ビルマ戦線は激戦の地でもあり、祖父は悲惨な状況のまっただ中にいた。その後ビルマ僧としても修行し、ビルマ仏教会から贈られた仏像と経典を携え、昭和19年に奇跡的に生還する。
 すでに制海権も握られていたので、日本に向かう船団はことごとく潜水艦により撃沈されたが、祖父が乗っていた船だけ無事に日本に辿り着けたらしい。

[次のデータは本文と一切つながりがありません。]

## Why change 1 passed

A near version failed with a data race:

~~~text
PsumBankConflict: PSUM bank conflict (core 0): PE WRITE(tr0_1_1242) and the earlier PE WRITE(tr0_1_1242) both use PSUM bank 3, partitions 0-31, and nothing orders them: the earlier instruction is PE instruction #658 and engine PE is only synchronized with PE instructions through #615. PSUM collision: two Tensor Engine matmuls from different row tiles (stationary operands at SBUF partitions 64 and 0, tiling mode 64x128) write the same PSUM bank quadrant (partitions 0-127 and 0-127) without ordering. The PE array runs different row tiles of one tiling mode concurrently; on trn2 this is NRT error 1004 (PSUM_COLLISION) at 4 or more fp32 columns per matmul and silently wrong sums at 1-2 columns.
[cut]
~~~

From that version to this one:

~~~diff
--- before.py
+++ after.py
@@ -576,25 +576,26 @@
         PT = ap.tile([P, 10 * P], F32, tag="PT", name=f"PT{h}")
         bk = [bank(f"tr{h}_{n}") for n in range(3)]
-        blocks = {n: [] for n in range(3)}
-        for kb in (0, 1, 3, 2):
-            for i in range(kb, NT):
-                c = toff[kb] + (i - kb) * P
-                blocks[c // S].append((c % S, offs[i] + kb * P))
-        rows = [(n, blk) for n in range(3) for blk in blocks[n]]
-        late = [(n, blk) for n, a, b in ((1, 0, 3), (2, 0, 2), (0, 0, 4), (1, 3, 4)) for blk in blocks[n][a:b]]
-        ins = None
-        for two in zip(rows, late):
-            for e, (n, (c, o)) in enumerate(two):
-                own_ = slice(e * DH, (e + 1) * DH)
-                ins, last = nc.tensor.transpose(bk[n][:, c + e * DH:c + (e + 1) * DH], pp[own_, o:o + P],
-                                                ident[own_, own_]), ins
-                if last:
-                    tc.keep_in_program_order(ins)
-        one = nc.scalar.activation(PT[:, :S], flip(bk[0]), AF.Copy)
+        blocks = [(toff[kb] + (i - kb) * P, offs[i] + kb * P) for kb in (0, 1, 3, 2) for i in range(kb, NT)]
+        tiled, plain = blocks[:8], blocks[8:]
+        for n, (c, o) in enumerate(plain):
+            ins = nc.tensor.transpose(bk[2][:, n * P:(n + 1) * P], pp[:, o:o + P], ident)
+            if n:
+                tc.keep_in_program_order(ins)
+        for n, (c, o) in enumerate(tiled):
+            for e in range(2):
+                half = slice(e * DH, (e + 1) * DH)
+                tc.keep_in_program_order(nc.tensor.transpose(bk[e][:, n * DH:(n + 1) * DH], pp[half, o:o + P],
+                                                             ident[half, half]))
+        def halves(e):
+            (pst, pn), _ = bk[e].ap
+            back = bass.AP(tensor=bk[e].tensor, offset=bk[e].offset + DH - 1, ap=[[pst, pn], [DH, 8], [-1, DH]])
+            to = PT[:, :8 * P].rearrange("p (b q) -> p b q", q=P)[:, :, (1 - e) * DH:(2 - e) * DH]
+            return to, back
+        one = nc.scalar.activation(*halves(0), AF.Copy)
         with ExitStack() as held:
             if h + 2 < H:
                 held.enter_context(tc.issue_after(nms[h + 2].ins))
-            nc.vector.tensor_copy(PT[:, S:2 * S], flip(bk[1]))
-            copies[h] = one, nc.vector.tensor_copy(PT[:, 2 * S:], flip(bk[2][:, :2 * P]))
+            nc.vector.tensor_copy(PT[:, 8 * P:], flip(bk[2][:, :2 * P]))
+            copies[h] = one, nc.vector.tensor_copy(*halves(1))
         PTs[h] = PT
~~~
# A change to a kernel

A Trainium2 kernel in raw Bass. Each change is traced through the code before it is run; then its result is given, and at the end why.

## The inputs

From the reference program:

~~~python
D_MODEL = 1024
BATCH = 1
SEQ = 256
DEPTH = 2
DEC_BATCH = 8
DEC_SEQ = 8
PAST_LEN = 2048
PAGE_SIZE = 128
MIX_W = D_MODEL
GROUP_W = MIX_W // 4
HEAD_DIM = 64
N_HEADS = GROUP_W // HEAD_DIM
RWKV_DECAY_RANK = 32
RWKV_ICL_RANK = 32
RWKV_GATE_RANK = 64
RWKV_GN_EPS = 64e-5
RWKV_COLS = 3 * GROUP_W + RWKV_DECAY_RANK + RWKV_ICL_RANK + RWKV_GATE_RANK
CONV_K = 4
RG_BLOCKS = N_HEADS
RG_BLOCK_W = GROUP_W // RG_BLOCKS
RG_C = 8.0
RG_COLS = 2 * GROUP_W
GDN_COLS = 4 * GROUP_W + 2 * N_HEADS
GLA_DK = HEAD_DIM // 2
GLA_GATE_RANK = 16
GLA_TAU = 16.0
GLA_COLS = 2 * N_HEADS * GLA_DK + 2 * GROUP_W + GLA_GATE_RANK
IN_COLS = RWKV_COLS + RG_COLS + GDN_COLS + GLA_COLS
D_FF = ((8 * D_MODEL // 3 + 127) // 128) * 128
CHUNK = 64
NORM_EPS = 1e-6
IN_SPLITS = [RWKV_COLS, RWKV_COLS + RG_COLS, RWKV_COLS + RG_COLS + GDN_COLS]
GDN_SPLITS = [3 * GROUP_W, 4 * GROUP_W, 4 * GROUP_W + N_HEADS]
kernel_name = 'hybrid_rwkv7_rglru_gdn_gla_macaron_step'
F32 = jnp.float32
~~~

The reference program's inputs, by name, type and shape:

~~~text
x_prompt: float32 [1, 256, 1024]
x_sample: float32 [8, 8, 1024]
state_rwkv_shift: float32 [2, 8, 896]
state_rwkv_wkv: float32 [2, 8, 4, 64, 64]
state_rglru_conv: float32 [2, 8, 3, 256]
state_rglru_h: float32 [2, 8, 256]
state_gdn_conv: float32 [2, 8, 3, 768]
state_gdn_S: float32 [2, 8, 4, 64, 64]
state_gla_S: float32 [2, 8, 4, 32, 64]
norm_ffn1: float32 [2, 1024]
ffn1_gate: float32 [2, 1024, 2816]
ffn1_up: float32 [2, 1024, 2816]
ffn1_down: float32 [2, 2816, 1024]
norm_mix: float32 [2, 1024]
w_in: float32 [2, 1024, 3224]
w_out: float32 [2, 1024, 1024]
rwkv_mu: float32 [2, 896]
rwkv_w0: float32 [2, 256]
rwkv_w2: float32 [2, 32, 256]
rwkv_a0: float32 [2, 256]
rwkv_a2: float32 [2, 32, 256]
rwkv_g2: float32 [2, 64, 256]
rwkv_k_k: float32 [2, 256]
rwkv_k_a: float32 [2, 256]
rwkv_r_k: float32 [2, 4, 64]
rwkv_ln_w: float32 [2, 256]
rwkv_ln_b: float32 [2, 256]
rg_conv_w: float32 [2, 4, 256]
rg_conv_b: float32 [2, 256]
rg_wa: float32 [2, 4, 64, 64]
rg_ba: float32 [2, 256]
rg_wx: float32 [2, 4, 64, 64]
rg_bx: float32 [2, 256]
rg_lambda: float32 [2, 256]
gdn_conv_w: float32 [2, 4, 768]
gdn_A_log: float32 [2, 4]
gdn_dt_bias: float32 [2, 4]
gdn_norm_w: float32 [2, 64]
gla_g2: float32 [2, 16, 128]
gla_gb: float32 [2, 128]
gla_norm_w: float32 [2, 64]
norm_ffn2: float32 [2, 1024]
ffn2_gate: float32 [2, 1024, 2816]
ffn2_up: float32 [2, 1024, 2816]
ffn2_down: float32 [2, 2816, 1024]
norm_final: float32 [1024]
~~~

終戦後、高野山大学の教授となり学長をしていた時期もあるが、私が生まれた昭和31年に政府派遣の遺骨収集団に宗教者代表として参加。再びビルマの地を訪れる。そしていくつもの戦跡で遺骨収集と巡礼供養を行い帰国。
当時の厚生省から遺品の一部と共に遺骨の分骨を受け、それらは後に摩尼宝塔に収められることとなる。

祖父が見たはずの凄惨な戦場。
そこで亡くなっていった各国の人たちへの苦渋の思い。
宗教者としてのあるべき姿を、祖父なりに実践していたのだと思う。

祖父自身が書き残した文章の中に
「偽りの多い世の中だが、宗教者として日々供養を行うことは、真実でありたい」とある。
その言葉通り、死の床に伏せるまで、頑ななまでに毎日欠かさず供養の経をあげていた。そんな祖父を、私は子供の頃から尊敬していた。
ただなぜかプロレスと肉の脂身が大好きだった。
痩せていたし、脂ぎった人でもなかったのに、そのギャップは何だったのだろうと、今でも不思議に思うことがある。

祖父が丸木夫妻に依頼した「原爆の図」。
そして毎日休むことなく、慰霊と供養の祈りを捧げていた祖父の姿。
それは作曲家となった私にとって、大切な何かをいつも心に送り続けている。

私がレクイエム・プロジェクトを沖縄・長崎・広島でも行っていることの必然性が、そこにある。